((

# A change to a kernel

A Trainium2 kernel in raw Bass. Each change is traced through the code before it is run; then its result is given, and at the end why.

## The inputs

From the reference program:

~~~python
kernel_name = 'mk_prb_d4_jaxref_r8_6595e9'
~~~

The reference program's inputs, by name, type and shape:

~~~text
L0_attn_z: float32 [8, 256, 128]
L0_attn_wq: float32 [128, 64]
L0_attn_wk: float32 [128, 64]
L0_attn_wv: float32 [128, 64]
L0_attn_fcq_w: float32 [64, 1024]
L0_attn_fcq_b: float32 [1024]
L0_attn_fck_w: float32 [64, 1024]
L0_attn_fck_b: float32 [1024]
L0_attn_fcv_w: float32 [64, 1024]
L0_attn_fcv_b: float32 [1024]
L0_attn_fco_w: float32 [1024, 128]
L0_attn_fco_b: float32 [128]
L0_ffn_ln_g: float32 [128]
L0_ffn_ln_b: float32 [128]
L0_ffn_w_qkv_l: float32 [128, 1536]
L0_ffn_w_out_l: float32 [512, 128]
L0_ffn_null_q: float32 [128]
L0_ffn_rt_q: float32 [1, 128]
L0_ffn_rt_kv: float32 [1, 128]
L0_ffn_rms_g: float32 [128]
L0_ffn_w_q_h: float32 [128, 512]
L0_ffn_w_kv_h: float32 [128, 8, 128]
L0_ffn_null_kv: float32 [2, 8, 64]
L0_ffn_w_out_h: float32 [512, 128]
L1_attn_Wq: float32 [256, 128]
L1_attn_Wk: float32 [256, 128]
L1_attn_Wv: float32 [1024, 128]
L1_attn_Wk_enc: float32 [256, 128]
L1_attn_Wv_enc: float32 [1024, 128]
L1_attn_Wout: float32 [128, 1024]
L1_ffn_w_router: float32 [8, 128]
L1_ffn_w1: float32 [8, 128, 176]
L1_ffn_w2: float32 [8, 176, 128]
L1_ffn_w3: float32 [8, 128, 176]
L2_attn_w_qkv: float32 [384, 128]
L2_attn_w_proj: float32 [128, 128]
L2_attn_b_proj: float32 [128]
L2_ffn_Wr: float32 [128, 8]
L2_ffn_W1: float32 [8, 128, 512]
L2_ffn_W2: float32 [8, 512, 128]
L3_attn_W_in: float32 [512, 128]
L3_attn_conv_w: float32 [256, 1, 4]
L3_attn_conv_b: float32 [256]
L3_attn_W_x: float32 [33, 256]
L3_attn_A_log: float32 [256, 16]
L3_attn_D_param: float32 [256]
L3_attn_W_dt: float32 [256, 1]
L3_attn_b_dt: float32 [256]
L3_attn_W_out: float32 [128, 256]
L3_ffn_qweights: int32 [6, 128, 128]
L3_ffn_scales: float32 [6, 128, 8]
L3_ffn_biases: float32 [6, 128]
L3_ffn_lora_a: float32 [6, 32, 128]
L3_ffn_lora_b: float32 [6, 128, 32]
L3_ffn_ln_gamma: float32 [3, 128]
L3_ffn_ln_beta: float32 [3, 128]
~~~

))

=== What is needed ===
Write only the number of lines in the listing that include "change".

=== Expected answer ===
2